Le respondió un ronquido profundo de Pierre Levergos. De nuevo las nubes habían cubierto la luna y se hallaban en una oscuridad intermitente, interrumpida por brillos de luciérnagas.

La abuela Flora no hubiera aprobado lo que hacías, Paul. Por supuesto que no. Esa loca marisabidilla hubiera estado del lado de la justicia y no de Frans;ois Cardella, el principal productor de ron de la Polinesia. ¿Cuál era la justicia en esta isla de porquería que se asemejaba cada vez menos al mundo de los antiguos maoríes y cada vez más a la putrefacta Francia? La abuela Flora hubiera tratado de averiguar dónde estaba la justicia, entrometiendo su naricita en ese dédalo de querellas, intrigas, intereses sórdidos disfrazados de altruismo, para dar un veredicto fulminante. ¡Por eso habías muerto con sólo cuarenta y un años, abuela! Él, en cambio, que se cagaba en la justicia, había vivido ya cincuenta y tres, doce más que la abuela Flora. No durarías mucho más, Paul. Bah, para lo que de veras importaba, la belleza y el arte, tu biografía estaba terminada.

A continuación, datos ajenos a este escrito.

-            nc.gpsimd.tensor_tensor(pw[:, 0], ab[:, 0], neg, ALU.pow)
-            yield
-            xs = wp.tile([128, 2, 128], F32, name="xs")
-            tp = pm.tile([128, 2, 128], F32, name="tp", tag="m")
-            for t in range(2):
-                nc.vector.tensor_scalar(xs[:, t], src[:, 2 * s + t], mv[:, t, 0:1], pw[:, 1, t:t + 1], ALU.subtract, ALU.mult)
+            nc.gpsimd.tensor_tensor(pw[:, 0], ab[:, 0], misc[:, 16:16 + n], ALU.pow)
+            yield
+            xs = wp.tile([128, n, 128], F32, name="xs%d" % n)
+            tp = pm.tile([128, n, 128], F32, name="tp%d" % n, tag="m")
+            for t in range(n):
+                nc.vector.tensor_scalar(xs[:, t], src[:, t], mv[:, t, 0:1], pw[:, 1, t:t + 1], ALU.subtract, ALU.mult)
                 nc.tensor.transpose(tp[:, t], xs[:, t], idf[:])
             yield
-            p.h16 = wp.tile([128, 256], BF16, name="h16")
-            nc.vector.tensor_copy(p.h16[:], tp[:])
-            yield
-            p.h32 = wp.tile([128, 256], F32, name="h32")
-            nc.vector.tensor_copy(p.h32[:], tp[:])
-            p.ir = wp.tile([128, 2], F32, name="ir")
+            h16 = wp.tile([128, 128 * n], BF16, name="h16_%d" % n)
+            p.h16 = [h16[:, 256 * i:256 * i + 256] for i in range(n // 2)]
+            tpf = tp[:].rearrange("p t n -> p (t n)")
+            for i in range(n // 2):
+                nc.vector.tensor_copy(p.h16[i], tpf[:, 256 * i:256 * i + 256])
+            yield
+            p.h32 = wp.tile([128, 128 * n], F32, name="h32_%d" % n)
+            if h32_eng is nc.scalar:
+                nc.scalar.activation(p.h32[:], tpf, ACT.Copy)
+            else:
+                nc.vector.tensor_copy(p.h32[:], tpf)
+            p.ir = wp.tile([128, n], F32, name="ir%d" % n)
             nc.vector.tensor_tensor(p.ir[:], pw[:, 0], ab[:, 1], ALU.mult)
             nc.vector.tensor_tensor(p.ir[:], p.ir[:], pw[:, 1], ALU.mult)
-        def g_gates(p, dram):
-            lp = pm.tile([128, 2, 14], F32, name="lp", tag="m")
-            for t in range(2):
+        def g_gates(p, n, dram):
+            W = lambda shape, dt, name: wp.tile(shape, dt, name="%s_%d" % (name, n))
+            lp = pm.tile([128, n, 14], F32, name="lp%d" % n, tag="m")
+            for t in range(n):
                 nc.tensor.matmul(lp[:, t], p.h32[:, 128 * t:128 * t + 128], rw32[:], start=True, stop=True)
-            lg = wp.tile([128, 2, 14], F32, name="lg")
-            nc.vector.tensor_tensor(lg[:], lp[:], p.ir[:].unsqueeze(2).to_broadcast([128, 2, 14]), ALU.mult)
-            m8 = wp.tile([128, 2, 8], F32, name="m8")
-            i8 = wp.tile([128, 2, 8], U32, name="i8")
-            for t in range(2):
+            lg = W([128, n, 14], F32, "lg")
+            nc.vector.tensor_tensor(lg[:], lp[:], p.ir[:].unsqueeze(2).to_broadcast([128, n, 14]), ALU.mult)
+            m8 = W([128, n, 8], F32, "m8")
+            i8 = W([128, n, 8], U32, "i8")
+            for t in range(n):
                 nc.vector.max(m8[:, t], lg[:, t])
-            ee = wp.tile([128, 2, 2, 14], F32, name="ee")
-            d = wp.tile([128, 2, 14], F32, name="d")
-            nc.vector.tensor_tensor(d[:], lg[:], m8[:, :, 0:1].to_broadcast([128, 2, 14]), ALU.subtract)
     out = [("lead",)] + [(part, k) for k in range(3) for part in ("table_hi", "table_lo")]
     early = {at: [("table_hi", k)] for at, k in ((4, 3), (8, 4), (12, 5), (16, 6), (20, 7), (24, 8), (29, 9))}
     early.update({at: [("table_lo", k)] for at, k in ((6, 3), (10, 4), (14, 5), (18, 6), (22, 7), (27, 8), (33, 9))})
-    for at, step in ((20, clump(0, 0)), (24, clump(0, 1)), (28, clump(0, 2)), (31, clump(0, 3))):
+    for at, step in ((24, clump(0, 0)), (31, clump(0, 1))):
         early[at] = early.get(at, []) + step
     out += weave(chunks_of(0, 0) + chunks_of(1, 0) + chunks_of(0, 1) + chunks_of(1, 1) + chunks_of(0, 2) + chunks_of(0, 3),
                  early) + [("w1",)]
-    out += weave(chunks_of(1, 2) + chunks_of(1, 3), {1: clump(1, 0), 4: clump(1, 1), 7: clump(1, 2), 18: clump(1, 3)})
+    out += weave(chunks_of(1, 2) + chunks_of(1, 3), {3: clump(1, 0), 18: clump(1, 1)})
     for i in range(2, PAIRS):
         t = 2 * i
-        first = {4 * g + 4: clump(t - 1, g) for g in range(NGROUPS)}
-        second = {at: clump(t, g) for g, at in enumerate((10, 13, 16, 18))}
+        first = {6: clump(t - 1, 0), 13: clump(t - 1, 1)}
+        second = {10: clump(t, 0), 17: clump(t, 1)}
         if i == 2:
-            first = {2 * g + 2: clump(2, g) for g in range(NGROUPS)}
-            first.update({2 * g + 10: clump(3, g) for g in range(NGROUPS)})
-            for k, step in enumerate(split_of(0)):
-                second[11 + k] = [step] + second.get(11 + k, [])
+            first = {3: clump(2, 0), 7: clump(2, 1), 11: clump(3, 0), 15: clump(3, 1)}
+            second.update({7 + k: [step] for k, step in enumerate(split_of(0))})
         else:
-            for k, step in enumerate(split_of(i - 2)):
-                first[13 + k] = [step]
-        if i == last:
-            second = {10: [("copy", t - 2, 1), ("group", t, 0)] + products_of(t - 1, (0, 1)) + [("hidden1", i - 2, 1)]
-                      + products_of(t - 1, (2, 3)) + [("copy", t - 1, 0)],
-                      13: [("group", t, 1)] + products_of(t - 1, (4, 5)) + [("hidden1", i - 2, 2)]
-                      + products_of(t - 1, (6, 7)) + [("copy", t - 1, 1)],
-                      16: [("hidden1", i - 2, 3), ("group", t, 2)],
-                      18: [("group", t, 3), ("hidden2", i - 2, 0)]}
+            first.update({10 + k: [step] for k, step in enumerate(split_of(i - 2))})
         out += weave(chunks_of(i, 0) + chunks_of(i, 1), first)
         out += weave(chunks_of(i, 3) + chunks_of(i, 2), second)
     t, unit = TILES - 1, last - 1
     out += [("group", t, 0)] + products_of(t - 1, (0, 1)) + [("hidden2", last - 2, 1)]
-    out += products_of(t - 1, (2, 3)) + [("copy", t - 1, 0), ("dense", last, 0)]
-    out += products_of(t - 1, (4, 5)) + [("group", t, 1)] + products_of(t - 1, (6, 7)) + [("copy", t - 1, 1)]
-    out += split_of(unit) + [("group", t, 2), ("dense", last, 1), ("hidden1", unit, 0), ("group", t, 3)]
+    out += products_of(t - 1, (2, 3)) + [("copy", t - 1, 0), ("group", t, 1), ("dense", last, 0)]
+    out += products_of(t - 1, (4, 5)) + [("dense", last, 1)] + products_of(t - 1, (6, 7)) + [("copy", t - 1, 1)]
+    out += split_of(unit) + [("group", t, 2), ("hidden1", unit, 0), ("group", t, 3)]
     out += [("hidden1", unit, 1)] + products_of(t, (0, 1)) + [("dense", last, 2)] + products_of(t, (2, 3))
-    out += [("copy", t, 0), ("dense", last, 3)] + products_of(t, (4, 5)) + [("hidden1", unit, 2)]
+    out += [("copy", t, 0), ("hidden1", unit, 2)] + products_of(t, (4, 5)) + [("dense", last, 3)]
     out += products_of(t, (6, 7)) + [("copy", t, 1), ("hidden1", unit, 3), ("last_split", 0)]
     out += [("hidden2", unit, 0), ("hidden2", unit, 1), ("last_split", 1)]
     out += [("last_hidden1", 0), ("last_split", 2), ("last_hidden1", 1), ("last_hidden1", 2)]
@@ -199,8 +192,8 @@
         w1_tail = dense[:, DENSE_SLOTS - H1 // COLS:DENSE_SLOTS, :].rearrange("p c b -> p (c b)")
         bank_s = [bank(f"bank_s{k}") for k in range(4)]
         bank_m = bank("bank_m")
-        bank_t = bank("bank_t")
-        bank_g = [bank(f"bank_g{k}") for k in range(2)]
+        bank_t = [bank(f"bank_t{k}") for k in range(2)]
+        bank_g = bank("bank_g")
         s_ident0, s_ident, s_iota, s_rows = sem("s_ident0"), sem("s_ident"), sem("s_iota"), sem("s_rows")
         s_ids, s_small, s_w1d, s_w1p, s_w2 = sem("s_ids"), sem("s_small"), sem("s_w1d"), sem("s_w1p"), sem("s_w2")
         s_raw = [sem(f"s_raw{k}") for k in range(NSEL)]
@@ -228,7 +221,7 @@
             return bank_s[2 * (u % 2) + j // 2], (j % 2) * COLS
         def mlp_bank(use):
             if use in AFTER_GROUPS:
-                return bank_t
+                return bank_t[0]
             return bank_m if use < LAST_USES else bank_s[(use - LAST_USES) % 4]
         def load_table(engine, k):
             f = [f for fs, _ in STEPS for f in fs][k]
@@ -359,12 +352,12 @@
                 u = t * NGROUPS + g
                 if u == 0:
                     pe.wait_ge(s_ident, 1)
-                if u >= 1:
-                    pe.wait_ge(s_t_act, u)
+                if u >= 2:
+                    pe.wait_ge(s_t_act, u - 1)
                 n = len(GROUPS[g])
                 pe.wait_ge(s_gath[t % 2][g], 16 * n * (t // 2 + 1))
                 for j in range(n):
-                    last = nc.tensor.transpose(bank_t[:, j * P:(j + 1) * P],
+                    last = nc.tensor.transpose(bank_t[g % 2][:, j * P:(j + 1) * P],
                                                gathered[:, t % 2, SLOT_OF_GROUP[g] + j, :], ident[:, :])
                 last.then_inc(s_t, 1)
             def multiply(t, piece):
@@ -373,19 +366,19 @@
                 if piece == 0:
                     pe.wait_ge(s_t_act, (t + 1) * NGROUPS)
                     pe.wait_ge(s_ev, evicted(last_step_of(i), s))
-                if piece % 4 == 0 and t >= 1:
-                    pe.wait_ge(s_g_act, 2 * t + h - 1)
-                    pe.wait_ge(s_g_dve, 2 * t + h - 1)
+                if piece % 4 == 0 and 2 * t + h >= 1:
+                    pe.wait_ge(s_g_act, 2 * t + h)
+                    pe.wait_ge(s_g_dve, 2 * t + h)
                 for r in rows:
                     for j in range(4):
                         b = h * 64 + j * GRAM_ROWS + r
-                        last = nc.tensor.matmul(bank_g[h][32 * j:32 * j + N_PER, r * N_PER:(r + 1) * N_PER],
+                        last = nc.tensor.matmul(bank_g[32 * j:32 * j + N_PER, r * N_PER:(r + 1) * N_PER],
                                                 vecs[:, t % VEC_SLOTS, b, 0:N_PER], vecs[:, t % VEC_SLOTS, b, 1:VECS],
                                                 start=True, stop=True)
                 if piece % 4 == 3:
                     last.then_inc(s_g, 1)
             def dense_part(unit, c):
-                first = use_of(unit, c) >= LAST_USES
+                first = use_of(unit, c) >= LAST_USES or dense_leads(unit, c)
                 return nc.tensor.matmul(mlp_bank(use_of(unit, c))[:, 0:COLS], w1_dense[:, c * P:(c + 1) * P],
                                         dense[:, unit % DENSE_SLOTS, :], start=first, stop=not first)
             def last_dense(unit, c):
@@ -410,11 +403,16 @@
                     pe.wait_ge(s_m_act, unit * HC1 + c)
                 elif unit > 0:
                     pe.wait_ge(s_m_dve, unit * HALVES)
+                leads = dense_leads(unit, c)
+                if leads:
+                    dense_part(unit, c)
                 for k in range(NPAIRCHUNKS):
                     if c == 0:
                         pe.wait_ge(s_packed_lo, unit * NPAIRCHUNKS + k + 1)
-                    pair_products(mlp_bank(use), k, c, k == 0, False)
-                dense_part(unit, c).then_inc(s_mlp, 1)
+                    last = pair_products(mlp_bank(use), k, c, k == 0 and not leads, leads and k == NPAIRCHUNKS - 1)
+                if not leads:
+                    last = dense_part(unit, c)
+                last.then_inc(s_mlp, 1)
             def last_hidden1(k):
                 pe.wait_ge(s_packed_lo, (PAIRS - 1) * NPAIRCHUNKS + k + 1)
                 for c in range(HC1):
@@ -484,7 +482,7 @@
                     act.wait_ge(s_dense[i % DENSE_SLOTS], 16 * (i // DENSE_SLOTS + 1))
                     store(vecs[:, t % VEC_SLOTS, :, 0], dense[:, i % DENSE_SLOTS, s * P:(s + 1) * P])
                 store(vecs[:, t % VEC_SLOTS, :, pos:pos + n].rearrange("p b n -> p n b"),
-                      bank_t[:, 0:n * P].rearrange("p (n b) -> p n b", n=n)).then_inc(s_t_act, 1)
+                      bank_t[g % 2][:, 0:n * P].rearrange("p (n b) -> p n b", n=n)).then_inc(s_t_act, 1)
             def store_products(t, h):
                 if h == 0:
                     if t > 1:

Cuando, al amanecer del día siguiente, lo despertó un chaparrón que le caló los huesos, seguía en la misma silla, a la intemperie, con una fuerte tortícolis por la postura de su cabeza. Pierre Levergos había partido en algún momento de la noche. Dejó que la lluvia lo despertara del todo y se arrastró al interior de la cabaña, a tumbarse en su cama y dormir hasta el mediodía. Pau'ura y el niño habían salido.

Desde que había dejado de pintar, ya no madrugaba como antes. Retozaba hasta muy entrada la mañana y luego iba a tomar el carro público a Papeete, donde permanecía hasta la noche, preparando el próximo número de Les Cueles. La revista era mensual y constaba de cuatro páginas, pero como todo lo que aparecía en ella salía de sus manos -artículos, caricaturas, dibujos, versitos festivos, burlas y chismes, chascarrillos- cada número le significaba mucho trabajo. Además, llevaba los materiales a la imprenta, corregía los colores, las pruebas, la impresión, y comprobaba que la revista llegara a los suscriptores y lugares públicos. Todo aquello lo divertía y se entregaba a ese trabajo con entusiasmo. Pero lo aburrían las constantes reuniones con François Cardella y sus amigos del Partido Católico, que costeaban la revista y le pagaban. Estaban siempre fastidiándolo con consejos que eran órdenes disimuladas. Y se permitían hacerle reproches, por excederse en las críticas a Galleto por no haber sido lo bastante virulento. A veces, los escuchaba resignado, pensando en otra cosa. Otras, perdía la paciencia, echaba interjecciones, y en dos ocasiones les ofreció la renuncia. No se la aceptaron. Con quién iban a reemplazarlo estos chuscos que apenas eran capaces de garabatear una carta.